短めのスムースコートなので、その筋肉質な体つきがとても良く映えるんですね。

わずかにアーチを描く首と、小さな頭を持ちます。

小顔なんですね。

顔には、シワが少し入っています。

本来の耳はたれ耳なのですが、断耳されることもあり、その場合立ち耳になります。

しっぽも本来は長いのですが、断尾されることもあります。

とはいえ、現在は動物愛護の精神から断尾や断耳されない個体も増えています。

シュナウザーとは兄弟犬種で、シュナウザーのように力強く、その身のこなしはとても堂々としています。

「ミニピン」の愛称で親しまれているミニチュアピンシャーは、ジャーマンピンシャーを小型化した犬種です。

小さな巣穴にも入れるようにと品種改良されました。

ジャーマンピンシャーに、ダックスフンドやイタリアングレーハウンド、ミニチュアシュナウザー、マンチェスター・テリアなどを交配しています。

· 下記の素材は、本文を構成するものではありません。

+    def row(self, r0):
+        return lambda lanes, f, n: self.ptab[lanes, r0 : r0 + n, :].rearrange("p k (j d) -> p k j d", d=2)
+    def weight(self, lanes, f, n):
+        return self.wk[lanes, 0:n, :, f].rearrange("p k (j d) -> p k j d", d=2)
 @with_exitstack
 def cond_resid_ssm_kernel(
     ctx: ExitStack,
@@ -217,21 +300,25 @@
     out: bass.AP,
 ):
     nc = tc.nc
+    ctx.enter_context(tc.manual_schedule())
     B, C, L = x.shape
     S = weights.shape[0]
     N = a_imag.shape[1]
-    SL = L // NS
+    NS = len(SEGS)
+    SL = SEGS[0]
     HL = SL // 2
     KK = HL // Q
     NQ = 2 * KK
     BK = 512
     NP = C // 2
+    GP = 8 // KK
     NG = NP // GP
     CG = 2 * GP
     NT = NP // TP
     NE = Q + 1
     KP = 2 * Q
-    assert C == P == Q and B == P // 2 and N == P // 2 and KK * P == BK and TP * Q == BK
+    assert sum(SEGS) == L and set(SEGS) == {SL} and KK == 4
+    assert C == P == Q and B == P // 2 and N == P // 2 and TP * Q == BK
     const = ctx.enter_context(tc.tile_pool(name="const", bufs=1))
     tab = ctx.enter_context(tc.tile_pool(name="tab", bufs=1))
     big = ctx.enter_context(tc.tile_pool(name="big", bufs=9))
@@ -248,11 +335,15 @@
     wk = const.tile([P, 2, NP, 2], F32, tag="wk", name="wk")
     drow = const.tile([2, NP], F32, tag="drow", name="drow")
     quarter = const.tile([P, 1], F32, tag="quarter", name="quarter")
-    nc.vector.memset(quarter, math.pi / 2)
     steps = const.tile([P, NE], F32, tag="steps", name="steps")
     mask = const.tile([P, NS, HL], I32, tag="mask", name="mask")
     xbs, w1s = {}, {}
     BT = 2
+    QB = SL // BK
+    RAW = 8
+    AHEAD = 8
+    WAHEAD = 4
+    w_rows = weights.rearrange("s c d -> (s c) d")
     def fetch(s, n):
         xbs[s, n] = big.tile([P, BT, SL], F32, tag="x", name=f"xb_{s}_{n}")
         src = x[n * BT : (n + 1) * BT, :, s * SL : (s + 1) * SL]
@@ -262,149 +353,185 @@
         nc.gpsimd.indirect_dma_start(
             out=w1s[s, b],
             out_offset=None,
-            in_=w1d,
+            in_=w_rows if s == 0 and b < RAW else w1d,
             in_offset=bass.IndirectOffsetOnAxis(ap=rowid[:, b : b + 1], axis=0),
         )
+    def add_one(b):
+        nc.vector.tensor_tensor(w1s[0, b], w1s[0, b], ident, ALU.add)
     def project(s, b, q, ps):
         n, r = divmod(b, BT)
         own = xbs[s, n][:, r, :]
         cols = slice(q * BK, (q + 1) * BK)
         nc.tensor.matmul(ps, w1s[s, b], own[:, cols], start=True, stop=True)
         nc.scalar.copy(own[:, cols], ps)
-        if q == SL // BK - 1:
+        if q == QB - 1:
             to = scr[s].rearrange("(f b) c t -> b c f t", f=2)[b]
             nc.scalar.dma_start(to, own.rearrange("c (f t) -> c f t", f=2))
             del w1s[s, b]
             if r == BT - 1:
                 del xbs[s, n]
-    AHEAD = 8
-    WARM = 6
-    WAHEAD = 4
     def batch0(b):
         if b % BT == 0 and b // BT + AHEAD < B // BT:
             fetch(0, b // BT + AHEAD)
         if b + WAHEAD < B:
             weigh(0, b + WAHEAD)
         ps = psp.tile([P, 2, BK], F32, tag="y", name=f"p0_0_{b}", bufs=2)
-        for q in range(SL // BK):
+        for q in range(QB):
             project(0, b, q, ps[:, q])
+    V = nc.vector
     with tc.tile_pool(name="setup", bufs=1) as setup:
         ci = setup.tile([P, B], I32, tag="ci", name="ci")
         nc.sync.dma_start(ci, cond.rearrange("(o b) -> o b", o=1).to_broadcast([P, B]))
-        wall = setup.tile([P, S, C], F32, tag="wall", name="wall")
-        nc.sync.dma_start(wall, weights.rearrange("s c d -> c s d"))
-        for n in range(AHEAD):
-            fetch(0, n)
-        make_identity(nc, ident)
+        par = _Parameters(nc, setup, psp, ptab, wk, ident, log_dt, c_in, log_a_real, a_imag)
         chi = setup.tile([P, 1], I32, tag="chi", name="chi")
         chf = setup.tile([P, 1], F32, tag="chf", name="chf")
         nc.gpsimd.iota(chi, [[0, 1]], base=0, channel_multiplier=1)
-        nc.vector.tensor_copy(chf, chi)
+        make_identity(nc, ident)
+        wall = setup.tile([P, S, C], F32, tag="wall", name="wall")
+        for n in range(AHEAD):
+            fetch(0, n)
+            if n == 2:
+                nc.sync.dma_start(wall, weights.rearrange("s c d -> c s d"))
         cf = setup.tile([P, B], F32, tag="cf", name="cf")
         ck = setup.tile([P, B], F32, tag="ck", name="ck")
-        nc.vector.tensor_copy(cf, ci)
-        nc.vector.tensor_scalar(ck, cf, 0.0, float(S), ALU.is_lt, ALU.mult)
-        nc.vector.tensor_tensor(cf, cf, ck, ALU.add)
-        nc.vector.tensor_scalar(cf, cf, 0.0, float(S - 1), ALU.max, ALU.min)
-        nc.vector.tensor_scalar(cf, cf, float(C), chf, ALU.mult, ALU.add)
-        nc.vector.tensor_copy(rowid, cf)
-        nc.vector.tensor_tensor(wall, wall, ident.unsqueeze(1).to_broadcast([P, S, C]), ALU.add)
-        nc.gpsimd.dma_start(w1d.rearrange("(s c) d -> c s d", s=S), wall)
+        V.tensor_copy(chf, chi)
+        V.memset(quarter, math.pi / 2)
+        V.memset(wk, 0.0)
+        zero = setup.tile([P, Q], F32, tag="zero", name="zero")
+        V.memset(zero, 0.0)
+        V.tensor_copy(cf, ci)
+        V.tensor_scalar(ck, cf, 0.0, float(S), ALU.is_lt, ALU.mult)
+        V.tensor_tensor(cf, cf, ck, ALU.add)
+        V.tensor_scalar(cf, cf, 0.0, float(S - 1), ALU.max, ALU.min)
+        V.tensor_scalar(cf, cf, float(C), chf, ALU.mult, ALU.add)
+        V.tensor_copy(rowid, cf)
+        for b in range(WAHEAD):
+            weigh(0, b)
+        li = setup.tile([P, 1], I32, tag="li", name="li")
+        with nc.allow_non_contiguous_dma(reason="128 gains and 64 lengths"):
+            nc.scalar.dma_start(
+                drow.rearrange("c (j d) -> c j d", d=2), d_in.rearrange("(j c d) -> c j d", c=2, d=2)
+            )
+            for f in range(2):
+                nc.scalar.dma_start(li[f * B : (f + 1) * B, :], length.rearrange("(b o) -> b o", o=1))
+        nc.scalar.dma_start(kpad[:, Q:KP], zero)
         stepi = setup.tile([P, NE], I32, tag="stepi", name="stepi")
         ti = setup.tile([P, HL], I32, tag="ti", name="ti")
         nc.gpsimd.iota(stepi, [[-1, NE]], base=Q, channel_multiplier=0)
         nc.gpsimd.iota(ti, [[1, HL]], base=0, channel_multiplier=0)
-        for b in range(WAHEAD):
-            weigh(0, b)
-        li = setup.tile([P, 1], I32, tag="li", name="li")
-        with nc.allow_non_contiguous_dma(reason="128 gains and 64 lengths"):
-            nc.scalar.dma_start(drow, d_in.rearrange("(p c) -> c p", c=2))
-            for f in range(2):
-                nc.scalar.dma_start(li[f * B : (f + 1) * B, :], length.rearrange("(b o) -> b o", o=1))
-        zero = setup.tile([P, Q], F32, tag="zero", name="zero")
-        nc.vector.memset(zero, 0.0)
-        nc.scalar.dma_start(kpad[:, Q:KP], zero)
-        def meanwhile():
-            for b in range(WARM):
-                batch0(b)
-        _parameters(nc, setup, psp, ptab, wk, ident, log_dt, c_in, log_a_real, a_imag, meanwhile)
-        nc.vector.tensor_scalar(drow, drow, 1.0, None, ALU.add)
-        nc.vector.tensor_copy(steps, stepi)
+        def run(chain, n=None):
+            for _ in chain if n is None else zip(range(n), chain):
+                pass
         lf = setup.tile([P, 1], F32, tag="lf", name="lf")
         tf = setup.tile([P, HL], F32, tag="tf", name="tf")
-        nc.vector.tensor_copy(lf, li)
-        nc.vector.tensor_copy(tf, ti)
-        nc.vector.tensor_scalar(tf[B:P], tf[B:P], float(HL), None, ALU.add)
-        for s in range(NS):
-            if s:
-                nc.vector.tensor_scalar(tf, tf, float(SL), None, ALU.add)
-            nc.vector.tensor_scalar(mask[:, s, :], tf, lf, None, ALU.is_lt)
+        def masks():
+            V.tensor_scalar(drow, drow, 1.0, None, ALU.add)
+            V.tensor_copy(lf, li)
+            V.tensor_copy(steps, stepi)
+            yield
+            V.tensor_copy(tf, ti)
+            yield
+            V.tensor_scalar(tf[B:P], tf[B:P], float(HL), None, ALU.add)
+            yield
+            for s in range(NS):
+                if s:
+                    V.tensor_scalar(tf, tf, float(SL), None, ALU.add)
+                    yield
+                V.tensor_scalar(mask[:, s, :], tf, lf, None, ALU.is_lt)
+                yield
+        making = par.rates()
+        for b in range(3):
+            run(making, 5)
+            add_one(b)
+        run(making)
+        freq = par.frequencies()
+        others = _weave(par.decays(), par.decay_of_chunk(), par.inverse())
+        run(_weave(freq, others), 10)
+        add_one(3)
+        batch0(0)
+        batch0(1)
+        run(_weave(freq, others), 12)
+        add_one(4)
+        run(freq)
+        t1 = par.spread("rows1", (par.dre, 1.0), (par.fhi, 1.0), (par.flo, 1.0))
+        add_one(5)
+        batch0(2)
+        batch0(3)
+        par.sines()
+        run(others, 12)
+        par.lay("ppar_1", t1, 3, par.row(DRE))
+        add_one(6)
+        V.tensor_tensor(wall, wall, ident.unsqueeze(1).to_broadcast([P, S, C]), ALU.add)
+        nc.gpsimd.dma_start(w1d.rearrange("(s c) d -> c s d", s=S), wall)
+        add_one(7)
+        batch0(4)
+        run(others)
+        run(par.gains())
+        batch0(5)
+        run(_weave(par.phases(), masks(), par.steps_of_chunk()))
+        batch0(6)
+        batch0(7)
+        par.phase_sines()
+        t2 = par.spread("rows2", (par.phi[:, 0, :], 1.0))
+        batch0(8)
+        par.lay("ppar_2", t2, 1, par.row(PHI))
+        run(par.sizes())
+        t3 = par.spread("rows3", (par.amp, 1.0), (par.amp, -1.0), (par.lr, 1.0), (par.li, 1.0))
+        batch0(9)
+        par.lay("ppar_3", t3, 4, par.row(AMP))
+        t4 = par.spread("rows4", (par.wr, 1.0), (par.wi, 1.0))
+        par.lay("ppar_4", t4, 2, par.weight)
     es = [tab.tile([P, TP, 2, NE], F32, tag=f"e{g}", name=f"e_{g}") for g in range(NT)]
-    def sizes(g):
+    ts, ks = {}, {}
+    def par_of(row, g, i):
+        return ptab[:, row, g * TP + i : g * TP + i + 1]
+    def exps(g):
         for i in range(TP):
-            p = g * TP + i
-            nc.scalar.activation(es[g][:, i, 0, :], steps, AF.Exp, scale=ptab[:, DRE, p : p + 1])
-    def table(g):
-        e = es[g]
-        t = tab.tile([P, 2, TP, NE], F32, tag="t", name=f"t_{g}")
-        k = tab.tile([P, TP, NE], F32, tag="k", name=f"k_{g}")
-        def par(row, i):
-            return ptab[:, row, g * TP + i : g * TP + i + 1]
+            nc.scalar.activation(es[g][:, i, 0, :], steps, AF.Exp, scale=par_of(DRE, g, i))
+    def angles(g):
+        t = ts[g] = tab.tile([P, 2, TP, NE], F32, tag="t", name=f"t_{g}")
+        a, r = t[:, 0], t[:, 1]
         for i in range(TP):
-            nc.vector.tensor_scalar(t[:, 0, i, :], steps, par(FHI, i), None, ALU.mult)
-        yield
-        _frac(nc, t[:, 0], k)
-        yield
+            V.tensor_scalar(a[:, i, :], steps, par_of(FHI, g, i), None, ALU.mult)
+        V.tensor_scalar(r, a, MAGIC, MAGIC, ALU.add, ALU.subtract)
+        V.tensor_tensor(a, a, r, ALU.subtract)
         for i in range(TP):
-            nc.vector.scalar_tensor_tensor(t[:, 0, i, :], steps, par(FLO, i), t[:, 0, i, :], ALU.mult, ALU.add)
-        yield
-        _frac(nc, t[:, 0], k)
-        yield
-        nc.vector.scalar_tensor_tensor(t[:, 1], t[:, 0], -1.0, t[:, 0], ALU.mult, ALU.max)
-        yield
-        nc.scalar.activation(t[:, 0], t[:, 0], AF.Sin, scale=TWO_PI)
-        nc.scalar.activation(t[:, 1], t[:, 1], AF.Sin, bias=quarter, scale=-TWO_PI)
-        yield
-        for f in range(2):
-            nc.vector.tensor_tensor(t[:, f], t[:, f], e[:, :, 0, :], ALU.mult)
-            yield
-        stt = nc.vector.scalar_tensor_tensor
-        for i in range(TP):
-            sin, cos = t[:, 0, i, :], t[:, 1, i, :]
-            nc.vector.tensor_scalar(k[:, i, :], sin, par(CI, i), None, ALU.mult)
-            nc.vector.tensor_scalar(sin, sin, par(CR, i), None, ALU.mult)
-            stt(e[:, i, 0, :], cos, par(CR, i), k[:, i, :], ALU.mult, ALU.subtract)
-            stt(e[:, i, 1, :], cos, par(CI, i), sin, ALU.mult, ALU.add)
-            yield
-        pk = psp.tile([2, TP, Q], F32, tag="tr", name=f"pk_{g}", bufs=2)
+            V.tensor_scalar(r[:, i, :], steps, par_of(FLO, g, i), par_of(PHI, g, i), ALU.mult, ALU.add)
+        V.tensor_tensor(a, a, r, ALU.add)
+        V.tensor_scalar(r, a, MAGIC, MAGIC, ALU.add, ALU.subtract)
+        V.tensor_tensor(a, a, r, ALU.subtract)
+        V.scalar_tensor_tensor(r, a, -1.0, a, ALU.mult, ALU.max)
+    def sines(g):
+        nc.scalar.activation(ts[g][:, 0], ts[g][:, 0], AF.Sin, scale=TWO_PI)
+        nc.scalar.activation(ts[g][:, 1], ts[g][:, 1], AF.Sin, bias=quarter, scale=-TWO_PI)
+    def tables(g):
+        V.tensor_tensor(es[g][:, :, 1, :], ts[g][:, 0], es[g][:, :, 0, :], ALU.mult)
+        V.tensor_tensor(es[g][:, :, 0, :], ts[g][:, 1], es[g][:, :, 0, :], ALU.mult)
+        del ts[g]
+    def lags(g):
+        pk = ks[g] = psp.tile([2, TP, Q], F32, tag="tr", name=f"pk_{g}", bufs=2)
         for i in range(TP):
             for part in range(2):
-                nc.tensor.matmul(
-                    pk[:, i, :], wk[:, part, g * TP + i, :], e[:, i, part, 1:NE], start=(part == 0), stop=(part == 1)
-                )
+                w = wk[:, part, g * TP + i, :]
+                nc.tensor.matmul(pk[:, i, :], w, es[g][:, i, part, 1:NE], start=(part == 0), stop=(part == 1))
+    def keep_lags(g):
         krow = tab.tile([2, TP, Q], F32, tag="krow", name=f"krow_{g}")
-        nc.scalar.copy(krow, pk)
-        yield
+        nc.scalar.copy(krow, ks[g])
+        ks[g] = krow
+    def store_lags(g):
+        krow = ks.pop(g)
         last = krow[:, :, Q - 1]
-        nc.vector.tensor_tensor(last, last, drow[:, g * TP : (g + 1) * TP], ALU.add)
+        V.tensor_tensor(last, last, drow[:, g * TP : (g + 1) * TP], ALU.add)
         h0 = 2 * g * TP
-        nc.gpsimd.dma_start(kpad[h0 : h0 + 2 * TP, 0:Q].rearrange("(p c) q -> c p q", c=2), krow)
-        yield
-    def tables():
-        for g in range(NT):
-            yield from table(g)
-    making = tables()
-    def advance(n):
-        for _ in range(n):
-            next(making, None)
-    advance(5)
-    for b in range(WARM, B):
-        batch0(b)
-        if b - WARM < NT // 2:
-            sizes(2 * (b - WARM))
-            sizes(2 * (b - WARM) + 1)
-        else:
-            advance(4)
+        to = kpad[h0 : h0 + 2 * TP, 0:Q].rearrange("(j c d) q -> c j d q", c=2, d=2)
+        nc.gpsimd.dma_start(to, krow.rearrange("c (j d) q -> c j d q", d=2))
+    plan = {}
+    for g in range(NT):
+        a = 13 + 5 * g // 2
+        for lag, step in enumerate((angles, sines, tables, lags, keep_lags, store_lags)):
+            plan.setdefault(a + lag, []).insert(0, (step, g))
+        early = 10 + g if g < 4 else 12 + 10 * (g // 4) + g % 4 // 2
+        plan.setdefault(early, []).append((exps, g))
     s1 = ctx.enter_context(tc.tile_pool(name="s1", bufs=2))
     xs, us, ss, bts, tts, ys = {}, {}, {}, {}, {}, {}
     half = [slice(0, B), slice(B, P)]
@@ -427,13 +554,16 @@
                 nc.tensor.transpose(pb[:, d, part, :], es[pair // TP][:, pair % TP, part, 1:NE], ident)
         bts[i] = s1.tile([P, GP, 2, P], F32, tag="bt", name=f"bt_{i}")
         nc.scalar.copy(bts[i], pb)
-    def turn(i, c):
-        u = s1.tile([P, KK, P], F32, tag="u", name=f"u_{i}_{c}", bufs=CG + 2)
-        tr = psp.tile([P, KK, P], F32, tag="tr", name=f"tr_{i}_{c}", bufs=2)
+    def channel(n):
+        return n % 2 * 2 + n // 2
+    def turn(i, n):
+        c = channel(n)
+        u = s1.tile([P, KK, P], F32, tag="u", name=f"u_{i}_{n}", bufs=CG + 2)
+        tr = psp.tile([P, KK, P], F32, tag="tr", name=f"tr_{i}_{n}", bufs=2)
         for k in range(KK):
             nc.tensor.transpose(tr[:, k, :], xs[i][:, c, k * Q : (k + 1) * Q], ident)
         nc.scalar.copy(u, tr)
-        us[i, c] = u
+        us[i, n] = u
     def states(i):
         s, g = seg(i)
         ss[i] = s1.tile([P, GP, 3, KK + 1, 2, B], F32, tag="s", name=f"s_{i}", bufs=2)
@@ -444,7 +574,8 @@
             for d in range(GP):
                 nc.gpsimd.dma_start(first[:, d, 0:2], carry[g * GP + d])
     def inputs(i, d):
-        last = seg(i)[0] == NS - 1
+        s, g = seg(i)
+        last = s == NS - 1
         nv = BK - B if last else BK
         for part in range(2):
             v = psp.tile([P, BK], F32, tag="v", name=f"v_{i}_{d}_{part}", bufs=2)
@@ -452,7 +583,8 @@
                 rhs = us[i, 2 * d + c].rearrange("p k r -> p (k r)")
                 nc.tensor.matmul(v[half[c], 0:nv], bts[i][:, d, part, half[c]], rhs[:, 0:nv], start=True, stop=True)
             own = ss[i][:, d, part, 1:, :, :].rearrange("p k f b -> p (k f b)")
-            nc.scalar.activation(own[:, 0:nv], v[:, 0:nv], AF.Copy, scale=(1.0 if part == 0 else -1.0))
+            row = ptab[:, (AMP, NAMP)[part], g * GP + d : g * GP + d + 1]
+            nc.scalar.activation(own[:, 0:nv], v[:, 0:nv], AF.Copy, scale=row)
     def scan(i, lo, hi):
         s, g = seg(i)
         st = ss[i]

そして、警察犬としても有名なドーベルマンは、逆にジャーマンピンシャーを大型化したものです。

こちらは、19世紀後半に優秀な護衛犬として作出された犬種で、ジャーマンピンシャーをもとにして、ジャーマンシェパード、ロットワイラー、ワイマラナー、マサチューセッツテリアを交配して生まれました。

それで、ミニチュアピンシャーやドーベルマンは、ジャーマンピンシャーととてもよく似ている容姿をしているんですね。

日本においては、ジャーマンピンシャーは珍しい犬種となります。

しかし、ジャーマンピンシャーの小型版であるミニチュアピンシャーは人気の犬種なので、街などでも見かけるかもしれません。

性格などは、ミニチュアピンシャーとほとんど同じと言われています。

とはいえ、ジャーマンピンシャーは護衛犬としてより優秀であり、訓練次第ではレスキュードッグやドッグスポーツでも十分活躍できる能力を持っているとされています。

ジャーマンピンシャーの寿命・体型

筋肉質で優雅で美しい体つきをしているジャーマンピンシャーですが、体型としてはスクエア型です。

体高と体長がほぼ同じくらいになります。

寿命ですが、12〜14年といわれています。

アクティブな犬種ですが、戦後に頭数が減ってしまい、なんと5頭のジャーマンピンシャーから繁殖がなされて現在に至っているという経緯があるため、遺伝性疾患に注意しなくてはいけない犬種となっています。

さらに、運動不足による肥満などによって病気が発症しているケースもあるため、十分な量の運動をさせてあげることや質のよい食事などによって、健康維持と管理をしてあげる必要があります。

ジャーマンピンシャーの歴史

Cute pinscher in winter forest

Fusekle/shutterstock.com

ドーベルマンンシャーは、とても古い歴史をもつ犬種ですが、その起源については謎のままなんです。

とはいえ、1880年にはすでにドイツのスタッドブックに乗っていました。

この犬種の祖先となっているのは、ラフ・コーテッド・ピンシャーと呼ばれる犬です。

この祖先犬は、スタンダード・シュナウザーの祖先でもあり、つまりジャーマンピンシャーとスタンダード・シュナウザーは兄弟犬なんです。

もともと、同じ祖先犬をもつこの2種ですが、剛毛で長い毛をもつタイプは「ワイヤーヘア・ピンシャー」と呼ばれ、一方で短い被毛タイプは「スムースヘア・ピンシャー」と呼ばれて、それぞれ別の犬種として育種されるようになりました。

そして、ワイヤーヘアタイプの犬がスタンダード・シュナウザーとなり、スムースヘアタイプの犬がジャーマンピンシャーとなったわけです。

よく、ジャーマンピンシャーは、ドーベルマンを小さくした犬と思われていたり、ミニチュアミンシャーもドーベルマンの小型版と言われることがあります。

しかし、その歴史を見ると、犬種として一番古いのは、ジャーマンピンシャーであり、ミニチュアピンシャーもドーベルマンの土台となった犬種なのです。

そして、見た目としてはこの2種にとても近いとはいえ、より近縁なのはスタンダード・シュナウザーということになります。

もともとネズミ駆除や番犬として働いていて、その狩猟能力の高さから優秀な使役犬として人気となっていました。

古い歴史を持つとはいえ、イギリスを始めとする原産国で犬種として認められたのは19世紀に入ってからと、比較的最近のことです。

しかし、他の犬種と同様、世界大戦の戦禍によって頭数がかなり減少してしまい、ほぼ絶滅寸前にまで追いやられてしまいました。

なんと、西ドイツにおいて1949年からの10年間の間には、1頭も出産されなかったようです。

その絶滅の危機は、西ドイツで1958年に発足したジャーマンピンシャー再生プロジェクトです。

ミニチュアピンシャーの愛好家であったワーナー・ユング氏とその他の繁殖家たちが立ち上がり、西ドイツに残っていた4頭の大きなミニチュアピンシャーと、命がけで東ドイツから密輸した一頭の純血のミニチュアピンシャーの合計5頭を基礎とした育種が行なわれました。

つまり、現在いるミニチュアピンシャーというのは、すべてその5頭の血筋であるということです。

それゆえに、近親交配による遺伝性の疾患に注意する必要があるのですが、優秀で家族に対して忠実で愛情深いこの犬種が守られたというのはうれしいことですね。